Durante las décadas recientes, los avances tecnológicos han sido exponenciales. Las grandes empresas dedicadas al rubro de la tecnología, así como las personas emprendedoras, en muchas ocasiones parecen olvidar la importancia del Estado en el desarrollo y éxito de sus proyectos. Esta concepción, en la cual esas empresas son grandes generadoras de valor y el Estado no debería intervenir, ha sido reforzada por el modelo capitalista que rige la economía mundial. Es precisamente bajo esta lógica que las grandes empresas tecnológicas se han opuesto férreamente a retribuir al Estado, a través del pago de impuestos, como facilitadores de sus operaciones y parte fundamental para seguir innovando y creciendo.

La negativa de las grandes compañías tecnológicas a retribuir al Estado se basa principalmente en el argumento de que hacerlo va en contra del espíritu emprendedor y de la innovación y, por ende, han podido exigir tratamientos fiscales ventajosos.

En todo el mundo, la industria tecnológica ha sido capaz de utilizar estos argumentos para justificar desigualdades en la riqueza y en los ingresos que recompensan de manera descomunal a unos cuantos que, debido a su gran poder económico, han podido convencer a los gobiernos y a las sociedades de que ellos, y no la sociedad en general, son quienes merecen la prosperidad. En México, estos abusos han sido aún más marcados, pues la mayoría de las empresas tecnológicas que logran incrementar sus ingresos ofreciendo sus productos y servicios en nuestro país no retribuyen nada a cambio a los contribuyentes, cuyos impuestos sirven para generar la infraestructura nacional de la cual las compañías tecnológicas hacen uso.

Convencidos de que el Estado es un actor importante en el proceso de innovación, que no puede seguir subyugado a los intereses económicos, la semana pasada presenté, en el Senado de la República, una iniciativa para que estas plataformas digitales paguen impuestos en nuestro país y que, además, un porcentaje mínimo de sus contenidos sea nacional.

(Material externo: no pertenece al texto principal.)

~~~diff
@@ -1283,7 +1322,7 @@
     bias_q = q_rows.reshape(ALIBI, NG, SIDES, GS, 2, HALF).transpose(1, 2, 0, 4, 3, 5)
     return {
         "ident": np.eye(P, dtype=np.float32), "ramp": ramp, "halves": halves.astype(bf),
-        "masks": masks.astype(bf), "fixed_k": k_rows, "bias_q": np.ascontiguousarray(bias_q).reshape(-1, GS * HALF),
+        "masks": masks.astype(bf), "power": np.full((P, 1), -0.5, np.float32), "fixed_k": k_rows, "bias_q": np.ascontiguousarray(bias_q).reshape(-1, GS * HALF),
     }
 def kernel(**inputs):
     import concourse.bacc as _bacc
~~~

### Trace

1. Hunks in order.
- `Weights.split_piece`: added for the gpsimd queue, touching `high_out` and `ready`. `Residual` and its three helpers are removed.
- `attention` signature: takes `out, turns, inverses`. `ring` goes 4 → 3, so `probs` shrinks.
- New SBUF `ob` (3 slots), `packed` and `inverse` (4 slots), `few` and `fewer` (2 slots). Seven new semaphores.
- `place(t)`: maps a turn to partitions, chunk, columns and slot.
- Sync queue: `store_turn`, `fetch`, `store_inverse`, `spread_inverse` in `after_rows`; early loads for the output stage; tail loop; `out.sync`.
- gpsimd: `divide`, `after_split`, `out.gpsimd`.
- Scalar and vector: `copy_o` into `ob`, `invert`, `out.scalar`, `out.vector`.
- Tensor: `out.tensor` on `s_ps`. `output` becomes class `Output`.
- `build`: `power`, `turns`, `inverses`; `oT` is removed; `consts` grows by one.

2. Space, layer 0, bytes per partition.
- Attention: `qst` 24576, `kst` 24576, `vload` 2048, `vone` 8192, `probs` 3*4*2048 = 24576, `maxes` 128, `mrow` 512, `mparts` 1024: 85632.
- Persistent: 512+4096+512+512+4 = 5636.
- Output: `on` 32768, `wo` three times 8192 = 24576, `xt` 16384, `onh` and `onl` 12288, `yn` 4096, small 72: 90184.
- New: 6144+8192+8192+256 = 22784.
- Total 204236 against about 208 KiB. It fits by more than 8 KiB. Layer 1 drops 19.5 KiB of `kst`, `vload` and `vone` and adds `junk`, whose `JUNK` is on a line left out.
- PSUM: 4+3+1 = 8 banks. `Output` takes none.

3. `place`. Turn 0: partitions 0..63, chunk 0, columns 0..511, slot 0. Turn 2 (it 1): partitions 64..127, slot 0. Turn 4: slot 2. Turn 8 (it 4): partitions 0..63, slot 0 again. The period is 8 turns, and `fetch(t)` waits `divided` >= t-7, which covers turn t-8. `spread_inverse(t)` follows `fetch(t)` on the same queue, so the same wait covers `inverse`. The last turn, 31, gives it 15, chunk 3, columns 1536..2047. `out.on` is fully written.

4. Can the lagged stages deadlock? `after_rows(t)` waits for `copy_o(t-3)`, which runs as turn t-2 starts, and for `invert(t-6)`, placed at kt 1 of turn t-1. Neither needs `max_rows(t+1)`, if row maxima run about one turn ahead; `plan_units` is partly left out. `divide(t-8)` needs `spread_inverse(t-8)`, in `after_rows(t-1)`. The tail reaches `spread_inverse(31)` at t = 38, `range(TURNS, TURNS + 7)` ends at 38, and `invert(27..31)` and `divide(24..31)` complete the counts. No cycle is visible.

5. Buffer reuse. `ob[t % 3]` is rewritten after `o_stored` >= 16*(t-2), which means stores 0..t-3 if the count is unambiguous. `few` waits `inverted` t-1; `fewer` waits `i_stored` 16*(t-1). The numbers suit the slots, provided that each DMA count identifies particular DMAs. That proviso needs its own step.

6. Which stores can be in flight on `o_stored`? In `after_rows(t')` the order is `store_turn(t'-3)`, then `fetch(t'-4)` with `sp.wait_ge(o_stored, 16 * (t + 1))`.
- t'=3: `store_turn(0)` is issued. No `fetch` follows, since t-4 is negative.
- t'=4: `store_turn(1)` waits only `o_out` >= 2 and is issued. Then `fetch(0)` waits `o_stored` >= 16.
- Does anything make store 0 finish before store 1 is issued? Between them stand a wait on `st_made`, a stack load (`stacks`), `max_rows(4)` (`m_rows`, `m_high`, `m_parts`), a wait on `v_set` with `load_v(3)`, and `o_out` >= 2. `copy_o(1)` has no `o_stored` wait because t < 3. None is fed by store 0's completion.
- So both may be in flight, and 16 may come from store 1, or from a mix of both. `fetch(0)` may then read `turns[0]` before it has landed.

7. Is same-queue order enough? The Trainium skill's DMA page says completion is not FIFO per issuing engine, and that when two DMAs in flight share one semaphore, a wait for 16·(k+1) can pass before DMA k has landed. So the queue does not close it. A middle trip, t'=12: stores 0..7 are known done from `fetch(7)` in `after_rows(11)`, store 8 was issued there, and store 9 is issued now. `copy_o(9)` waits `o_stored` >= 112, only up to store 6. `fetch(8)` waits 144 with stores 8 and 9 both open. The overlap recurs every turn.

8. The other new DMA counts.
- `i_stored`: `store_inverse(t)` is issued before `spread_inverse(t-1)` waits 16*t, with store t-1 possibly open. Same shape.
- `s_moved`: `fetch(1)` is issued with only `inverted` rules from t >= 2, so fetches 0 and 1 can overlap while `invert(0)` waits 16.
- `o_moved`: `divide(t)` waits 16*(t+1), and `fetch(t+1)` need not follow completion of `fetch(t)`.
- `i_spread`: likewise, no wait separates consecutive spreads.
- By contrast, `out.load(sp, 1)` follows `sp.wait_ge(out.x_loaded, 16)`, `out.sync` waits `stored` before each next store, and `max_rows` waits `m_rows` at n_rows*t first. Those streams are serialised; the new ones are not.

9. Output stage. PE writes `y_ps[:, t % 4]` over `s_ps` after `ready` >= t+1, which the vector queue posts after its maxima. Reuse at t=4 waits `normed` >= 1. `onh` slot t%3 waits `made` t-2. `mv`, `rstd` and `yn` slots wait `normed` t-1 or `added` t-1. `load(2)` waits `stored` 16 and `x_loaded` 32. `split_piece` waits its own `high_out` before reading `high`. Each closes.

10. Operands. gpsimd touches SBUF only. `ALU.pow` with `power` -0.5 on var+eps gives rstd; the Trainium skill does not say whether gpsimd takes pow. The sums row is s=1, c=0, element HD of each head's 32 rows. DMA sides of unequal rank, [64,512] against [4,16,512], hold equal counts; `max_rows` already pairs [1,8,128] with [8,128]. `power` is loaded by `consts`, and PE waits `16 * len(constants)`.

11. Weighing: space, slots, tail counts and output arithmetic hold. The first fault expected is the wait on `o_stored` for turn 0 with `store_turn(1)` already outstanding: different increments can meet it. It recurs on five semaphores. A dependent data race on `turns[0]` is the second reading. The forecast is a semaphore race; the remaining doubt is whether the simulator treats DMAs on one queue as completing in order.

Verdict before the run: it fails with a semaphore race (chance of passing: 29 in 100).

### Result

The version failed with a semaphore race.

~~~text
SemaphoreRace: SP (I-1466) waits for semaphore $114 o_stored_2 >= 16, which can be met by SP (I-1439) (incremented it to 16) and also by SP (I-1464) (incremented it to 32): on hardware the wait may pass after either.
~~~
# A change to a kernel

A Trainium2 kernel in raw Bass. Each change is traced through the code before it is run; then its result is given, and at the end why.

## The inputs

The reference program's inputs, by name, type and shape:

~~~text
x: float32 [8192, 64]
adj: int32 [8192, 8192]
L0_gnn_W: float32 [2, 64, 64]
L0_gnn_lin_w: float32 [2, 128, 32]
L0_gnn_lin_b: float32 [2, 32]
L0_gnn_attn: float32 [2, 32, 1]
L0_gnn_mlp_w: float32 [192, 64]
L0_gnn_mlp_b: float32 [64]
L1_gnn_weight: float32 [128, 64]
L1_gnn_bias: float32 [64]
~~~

Tan sólo el año pasado,Netflix tenía 8.3 millones de suscripciones en nuestro país; si consideramos que cada cuenta, en promedio, cuesta 150 pesos mexicanos al mes, entonces podemos inferir que en territorio nacional esa plataforma obtiene ingresos de aproximadamente 14,940 millones de pesos al año. México aporta el 13 por ciento de todas las personas usuarias de esta plataforma digital, por ende, representa también una importante parte de sus ingresos. Éste es solo un ejemplo de lo valioso que es el mercado nacional para este tipo de plataformas, y también de la gran influencia que éstas tienen en nuestro día a día.

Durante décadas, la economía mundial ha estado dominada por las grandes corporaciones; bajo la  dinámica rapaz del mercado, éstas —muchas veces— han logrado que la lógica económica esté por encima del gobierno; por ello, iniciativas como ésta buscan volver a darle la fuerza necesaria al Estado, haciendo valer su importancia como creador y distribuidor de riqueza y como un ente capaz de corregir las fallas ocasionadas por el libre mercado, como lo es la desigualdad en el ingreso.

Es un hecho también que los millones de mexicanas y mexicanos que utilizan las plataformas se ven beneficiados por su existencia, pues obtienen acceso a nuevos medios de entretenimiento, pero —debemos tenerlo presente— lo hacen pagando un precio justo por ello. La iniciativa busca, precisamente, que las plataformas digitales retribuyan una cantidad justa a todos los contribuyentes y que, al mismo tiempo, se incentive la colaboración entre éstas y nuestra industria local.